A combination of factors has contributed to that problem in Michigan, he said. They include increased polarization in Lansing, an ideological opposition to taxes by residents, government leaders who haven’t always done a good job of explaining the reasons for and impact of millage requests and eroding buying power of Michigan taxes over time, such as a flat gasoline tax that only recently was raised and a sales tax that hasn’t extended to services even as services became a larger share of consumer spending.
Ballard conducted an analysis of state and local taxes as a percentage of personal income dating back to 1972; he found that Michigan’s share was 9.5 percent in 2012, compared with more than 13 percent in the 1970s.
“Government has come to be equated with something we don’t like,” Ballard said, adding that the problem — and solution — is on everyone, from voters to nonvoters to policymakers.
“As long as there’s anything else to cut, I suppose you could cut something and put it into infrastructure, but we’ve cut so many categories of public expenditure very greatly in Michigan, especially (local) revenue sharing,” he added. “Hard for me to figure out how we can do it without new revenue.”
The Snyder-appointed commission noted that funding for some recommendations could come from existing resources.
Mike Nystrom, executive vice president of the Michigan Infrastructure & Transportation Association and a commission member, said shifting current dollars back to infrastructure could free up some money. But it wouldn’t be enough on its own, he added.
Nystrom’s association last week launched a new awareness campaign about Michigan’s infrastructure problem, which he said eventually could lead to advocating for legislative solutions if they’re proposed.
“The major new investment is not going to come out of shifting and efficiencies. It’s going to have to come out of new user-fee investments,” he said. “We have to remember, we didn’t get to this number because we’ve been investing adequately. We got to this number because we’ve neglected to invest.”
The commission proposed some areas to start, based on ideas being done in other places.
Bonding for priority projects could remain an option given Michigan’s credit rating and low interest rates, the group wrote. Michigan also could start an infrastructure bank, which is meant to finance public and private investments in infrastructure. They’re good for projects “requiring large lines of credit, which in some cases, allows an entity to multiply its infrastructure investment capacity,” while delaying repayment in the event user fees or savings won’t be realized immediately, it wrote.

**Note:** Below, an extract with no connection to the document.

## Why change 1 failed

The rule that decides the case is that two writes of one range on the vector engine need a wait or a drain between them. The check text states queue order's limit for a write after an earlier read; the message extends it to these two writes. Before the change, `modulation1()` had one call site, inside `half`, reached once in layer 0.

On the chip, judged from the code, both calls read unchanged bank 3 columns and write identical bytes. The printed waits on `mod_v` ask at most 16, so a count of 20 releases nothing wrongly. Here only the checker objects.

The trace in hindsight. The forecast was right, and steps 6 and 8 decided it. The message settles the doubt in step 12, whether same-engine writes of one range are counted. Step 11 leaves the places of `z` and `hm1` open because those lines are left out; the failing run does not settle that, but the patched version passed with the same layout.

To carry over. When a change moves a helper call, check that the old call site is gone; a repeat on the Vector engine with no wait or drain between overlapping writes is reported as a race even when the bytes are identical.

The Legislature would need to pass bills creating an infrastructure bank; similar efforts have included revolving loan funds for drinking water and clean-water projects, the commission wrote.
Snyder proposed using $165 million in general fund dollars to start a state infrastructure fund, which could accrue and pay for projects over time. Just $5 million was added this year, though Adler said Snyder is glad the discussion was started.
Public-private partnerships, commonly referred to as P3s, are another option. They allow private entities to pay for public projects; the private company often is repaid with long-term revenue collections.
Last year, MDOT entered into a $123 million partnership with New York-based entities BlackRock Infrastructure and Freeway Lighting Partners LLC to upgrade 15,000 lights on metro Detroit freeways and tunnels, with the private company responsible for operating and maintaining the lights for 15 years.
“We’ve got to have more investment in all of those assets that are listed in that report,” Steudle said, “and in order to have more investment in it, you’ve got to generate it somehow.”